Source records:
· · · ·

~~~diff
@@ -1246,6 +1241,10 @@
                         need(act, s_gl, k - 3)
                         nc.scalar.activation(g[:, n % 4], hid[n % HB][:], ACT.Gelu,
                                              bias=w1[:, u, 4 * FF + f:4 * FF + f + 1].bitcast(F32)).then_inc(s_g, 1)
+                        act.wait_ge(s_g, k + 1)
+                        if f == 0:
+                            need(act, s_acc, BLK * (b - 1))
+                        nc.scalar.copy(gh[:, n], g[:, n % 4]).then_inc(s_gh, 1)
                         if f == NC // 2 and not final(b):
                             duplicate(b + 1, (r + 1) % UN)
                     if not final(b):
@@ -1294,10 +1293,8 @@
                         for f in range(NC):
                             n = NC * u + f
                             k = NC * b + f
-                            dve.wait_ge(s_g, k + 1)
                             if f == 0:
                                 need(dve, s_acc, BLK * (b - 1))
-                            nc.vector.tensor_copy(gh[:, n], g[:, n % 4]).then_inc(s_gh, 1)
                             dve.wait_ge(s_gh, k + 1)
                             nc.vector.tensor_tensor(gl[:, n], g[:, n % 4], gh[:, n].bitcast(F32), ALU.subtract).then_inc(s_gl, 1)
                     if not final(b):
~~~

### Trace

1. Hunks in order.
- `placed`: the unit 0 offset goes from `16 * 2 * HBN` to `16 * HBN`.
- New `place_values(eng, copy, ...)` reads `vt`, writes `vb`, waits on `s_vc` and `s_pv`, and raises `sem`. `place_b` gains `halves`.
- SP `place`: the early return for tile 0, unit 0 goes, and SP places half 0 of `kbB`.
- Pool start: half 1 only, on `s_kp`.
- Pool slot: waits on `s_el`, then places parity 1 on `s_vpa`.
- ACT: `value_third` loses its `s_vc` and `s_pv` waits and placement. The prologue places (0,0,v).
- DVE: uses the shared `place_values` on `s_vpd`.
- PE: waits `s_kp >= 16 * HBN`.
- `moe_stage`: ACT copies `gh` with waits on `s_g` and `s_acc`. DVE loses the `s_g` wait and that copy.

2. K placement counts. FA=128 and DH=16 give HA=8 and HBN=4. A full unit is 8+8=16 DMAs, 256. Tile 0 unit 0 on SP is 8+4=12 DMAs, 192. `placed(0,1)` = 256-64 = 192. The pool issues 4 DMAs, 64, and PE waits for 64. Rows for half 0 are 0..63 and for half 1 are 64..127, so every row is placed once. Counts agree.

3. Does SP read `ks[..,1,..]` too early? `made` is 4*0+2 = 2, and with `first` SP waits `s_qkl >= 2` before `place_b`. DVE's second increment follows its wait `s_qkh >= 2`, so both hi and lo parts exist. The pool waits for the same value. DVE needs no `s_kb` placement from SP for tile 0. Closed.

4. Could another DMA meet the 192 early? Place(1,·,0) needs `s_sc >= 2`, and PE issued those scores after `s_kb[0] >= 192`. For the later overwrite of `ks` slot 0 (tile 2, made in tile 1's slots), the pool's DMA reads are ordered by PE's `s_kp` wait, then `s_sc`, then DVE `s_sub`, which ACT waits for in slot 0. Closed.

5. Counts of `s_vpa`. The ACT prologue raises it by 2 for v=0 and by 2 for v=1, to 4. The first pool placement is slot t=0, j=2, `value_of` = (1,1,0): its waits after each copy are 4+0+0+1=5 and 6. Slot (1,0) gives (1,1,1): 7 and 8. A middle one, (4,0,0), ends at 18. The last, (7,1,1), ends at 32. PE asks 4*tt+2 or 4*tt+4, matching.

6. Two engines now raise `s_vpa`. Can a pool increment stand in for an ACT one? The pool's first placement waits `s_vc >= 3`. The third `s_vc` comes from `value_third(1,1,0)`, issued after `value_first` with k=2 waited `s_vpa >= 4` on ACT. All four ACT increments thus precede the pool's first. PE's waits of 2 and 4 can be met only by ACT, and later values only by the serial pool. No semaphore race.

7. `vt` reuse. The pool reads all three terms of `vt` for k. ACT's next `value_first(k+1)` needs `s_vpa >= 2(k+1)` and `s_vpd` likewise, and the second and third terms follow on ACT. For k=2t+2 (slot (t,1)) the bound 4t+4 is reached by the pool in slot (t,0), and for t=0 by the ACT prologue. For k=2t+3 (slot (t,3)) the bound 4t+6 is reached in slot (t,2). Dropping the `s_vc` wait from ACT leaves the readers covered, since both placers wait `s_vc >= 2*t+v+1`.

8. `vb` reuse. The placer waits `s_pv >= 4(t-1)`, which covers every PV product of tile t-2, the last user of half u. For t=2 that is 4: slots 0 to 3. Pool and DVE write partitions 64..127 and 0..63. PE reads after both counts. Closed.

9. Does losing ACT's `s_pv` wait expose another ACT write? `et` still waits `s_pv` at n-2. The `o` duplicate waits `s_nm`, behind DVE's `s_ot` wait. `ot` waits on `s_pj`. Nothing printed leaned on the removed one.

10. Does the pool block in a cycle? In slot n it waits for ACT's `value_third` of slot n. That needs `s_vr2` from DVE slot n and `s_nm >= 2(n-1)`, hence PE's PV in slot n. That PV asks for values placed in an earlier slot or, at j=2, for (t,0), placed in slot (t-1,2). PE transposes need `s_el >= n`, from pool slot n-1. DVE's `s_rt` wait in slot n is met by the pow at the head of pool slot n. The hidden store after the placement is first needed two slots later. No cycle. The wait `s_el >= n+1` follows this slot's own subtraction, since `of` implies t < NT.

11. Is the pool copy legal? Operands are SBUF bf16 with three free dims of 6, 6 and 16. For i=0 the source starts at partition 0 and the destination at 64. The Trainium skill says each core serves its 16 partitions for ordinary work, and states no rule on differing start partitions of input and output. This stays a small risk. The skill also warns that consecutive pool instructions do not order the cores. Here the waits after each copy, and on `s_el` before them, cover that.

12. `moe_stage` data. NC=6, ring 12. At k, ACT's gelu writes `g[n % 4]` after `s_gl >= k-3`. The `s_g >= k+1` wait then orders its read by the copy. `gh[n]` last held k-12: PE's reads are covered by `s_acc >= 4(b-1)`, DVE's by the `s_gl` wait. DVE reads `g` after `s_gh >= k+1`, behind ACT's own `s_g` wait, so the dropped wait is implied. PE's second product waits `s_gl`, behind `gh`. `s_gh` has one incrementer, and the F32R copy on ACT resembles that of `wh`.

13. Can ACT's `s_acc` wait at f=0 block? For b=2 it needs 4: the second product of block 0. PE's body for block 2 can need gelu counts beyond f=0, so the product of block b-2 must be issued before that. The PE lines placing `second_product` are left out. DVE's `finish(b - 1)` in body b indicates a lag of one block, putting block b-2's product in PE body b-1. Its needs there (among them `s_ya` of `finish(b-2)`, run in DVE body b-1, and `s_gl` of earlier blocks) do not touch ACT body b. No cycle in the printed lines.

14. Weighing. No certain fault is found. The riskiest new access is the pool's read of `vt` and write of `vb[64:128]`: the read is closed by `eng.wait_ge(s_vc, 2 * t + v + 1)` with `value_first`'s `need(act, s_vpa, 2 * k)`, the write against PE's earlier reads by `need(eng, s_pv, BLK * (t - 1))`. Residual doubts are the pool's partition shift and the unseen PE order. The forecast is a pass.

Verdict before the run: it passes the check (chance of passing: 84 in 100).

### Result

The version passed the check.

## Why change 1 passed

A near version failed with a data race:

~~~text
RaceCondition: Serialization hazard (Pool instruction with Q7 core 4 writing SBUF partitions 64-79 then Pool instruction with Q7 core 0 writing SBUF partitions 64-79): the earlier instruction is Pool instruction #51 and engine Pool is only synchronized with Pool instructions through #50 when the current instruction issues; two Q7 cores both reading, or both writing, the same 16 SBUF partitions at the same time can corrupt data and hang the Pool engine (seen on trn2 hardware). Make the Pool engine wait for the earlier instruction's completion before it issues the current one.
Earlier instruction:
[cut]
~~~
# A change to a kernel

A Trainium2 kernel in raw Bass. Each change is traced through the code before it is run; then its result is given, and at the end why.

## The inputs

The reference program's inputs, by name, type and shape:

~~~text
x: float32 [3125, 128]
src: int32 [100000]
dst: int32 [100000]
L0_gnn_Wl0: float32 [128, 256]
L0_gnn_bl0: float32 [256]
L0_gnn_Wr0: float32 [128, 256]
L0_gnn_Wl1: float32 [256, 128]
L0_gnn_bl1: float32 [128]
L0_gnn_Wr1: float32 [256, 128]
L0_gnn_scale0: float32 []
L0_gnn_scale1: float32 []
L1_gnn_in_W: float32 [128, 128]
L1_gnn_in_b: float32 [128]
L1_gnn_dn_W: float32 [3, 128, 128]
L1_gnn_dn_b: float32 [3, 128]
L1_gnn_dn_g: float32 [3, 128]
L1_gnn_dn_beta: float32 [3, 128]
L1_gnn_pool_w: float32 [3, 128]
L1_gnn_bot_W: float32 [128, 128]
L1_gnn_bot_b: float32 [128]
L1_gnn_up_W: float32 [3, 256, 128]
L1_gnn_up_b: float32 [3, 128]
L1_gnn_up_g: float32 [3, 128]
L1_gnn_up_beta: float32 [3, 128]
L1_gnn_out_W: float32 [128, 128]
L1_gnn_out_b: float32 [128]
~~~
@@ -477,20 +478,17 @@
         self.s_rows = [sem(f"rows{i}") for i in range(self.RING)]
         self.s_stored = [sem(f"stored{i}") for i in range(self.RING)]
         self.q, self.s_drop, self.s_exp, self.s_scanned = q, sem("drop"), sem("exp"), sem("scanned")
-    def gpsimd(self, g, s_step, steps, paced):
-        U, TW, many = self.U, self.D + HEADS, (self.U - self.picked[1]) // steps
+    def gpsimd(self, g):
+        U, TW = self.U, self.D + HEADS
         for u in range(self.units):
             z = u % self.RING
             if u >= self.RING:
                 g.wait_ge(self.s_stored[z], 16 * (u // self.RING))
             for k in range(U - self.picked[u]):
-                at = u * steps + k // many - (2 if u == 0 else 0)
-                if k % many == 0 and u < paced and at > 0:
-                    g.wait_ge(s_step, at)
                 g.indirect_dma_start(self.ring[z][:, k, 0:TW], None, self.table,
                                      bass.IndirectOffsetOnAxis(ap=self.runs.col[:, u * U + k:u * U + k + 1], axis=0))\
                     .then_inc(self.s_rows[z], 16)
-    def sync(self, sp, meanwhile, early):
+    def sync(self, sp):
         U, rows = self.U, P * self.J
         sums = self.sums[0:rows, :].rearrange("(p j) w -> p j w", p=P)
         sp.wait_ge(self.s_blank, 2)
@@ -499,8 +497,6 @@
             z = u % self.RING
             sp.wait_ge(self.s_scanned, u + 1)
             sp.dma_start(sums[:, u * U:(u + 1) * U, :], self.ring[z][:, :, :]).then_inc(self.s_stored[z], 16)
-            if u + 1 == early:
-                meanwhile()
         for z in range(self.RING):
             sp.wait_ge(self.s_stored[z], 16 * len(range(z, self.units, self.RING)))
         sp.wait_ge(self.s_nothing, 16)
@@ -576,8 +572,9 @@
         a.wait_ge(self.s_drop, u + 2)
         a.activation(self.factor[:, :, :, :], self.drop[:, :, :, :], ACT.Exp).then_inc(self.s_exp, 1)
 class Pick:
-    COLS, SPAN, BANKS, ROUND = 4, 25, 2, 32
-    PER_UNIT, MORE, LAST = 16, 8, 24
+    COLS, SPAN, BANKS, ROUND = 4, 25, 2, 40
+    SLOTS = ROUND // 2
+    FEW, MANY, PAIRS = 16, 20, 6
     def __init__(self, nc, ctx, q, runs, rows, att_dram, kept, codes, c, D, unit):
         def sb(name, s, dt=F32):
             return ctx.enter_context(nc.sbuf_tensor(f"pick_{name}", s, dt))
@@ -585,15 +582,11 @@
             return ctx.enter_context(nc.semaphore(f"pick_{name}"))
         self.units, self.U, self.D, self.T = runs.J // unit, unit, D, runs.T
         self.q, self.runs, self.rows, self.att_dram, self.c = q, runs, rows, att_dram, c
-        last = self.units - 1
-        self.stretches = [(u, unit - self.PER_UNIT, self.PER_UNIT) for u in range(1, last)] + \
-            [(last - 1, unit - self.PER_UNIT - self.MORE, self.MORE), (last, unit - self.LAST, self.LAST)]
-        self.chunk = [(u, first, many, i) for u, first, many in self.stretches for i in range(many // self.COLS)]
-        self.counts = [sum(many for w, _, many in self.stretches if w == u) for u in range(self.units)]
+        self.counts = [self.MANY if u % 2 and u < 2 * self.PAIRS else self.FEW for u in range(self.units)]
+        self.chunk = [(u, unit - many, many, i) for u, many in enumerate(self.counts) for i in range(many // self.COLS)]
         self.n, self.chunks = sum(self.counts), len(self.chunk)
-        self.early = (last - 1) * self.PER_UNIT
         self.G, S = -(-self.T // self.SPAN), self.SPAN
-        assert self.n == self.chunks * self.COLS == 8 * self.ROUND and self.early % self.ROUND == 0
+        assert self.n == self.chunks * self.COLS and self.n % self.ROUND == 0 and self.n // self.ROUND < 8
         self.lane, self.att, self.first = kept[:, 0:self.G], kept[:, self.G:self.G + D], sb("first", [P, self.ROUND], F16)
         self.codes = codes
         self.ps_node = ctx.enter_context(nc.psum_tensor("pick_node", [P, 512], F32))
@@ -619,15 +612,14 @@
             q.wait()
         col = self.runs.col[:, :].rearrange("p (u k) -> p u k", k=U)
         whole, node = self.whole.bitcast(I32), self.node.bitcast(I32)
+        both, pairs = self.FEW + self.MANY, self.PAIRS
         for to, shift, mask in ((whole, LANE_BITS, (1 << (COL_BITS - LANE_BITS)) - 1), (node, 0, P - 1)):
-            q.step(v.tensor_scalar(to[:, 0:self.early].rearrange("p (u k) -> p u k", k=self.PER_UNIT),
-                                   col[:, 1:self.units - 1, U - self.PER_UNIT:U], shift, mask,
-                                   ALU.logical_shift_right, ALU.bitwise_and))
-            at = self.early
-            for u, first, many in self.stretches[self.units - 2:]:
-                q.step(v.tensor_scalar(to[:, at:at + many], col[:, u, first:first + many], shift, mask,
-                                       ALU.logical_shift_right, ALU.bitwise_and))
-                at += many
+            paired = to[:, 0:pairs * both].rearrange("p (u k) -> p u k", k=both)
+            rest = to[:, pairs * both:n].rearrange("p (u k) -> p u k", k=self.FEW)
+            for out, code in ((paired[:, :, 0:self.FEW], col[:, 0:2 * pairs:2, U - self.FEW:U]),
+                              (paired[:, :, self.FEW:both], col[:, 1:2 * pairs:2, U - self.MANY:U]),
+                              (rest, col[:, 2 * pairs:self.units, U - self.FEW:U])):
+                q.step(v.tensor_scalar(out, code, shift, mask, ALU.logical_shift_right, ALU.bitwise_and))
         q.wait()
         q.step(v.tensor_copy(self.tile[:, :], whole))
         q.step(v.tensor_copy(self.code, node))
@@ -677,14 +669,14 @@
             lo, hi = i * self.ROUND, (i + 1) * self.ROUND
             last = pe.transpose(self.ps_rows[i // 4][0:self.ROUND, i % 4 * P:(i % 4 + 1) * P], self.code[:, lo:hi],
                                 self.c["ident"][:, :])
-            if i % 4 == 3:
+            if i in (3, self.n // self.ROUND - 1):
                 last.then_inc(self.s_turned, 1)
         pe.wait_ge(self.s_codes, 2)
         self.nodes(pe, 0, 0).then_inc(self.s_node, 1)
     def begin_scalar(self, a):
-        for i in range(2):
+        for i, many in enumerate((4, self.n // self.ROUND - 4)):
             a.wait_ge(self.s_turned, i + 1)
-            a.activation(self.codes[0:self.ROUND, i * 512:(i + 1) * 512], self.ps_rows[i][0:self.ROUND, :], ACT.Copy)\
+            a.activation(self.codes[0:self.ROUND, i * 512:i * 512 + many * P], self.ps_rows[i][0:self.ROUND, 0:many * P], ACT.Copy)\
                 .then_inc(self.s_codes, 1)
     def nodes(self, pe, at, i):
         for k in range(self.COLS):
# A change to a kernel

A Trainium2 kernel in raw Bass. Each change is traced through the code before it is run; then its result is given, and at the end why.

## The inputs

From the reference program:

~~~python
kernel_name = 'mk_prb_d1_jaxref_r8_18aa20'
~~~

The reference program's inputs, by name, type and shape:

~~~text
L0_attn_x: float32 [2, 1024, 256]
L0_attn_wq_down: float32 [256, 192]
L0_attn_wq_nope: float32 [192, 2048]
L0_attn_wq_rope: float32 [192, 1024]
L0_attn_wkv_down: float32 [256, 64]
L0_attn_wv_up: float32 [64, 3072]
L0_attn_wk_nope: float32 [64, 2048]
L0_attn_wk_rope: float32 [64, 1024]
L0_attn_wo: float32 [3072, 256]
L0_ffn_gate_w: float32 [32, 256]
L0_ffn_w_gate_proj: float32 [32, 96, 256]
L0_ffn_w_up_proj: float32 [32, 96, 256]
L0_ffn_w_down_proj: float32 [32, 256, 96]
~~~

· · · ·

Working from the data above, extract solely the lines from the one containing "5. Counts of" through the one containing "9. Does losing", exactly as they appear, both included.

▶ WRITTEN ANSWER:
5. Counts of `s_vpa`. The ACT prologue raises it by 2 for v=0 and by 2 for v=1, to 4. The first pool placement is slot t=0, j=2, `value_of` = (1,1,0): its waits after each copy are 4+0+0+1=5 and 6. Slot (1,0) gives (1,1,1): 7 and 8. A middle one, (4,0,0), ends at 18. The last, (7,1,1), ends at 32. PE asks 4*tt+2 or 4*tt+4, matching.

6. Two engines now raise `s_vpa`. Can a pool increment stand in for an ACT one? The pool's first placement waits `s_vc >= 3`. The third `s_vc` comes from `value_third(1,1,0)`, issued after `value_first` with k=2 waited `s_vpa >= 4` on ACT. All four ACT increments thus precede the pool's first. PE's waits of 2 and 4 can be met only by ACT, and later values only by the serial pool. No semaphore race.

7. `vt` reuse. The pool reads all three terms of `vt` for k. ACT's next `value_first(k+1)` needs `s_vpa >= 2(k+1)` and `s_vpd` likewise, and the second and third terms follow on ACT. For k=2t+2 (slot (t,1)) the bound 4t+4 is reached by the pool in slot (t,0), and for t=0 by the ACT prologue. For k=2t+3 (slot (t,3)) the bound 4t+6 is reached in slot (t,2). Dropping the `s_vc` wait from ACT leaves the readers covered, since both placers wait `s_vc >= 2*t+v+1`.

8. `vb` reuse. The placer waits `s_pv >= 4(t-1)`, which covers every PV product of tile t-2, the last user of half u. For t=2 that is 4: slots 0 to 3. Pool and DVE write partitions 64..127 and 0..63. PE reads after both counts. Closed.

9. Does losing ACT's `s_pv` wait expose another ACT write? `et` still waits `s_pv` at n-2. The `o` duplicate waits `s_nm`, behind DVE's `s_ot` wait. `ot` waits on `s_pj`. Nothing printed leaned on the removed one.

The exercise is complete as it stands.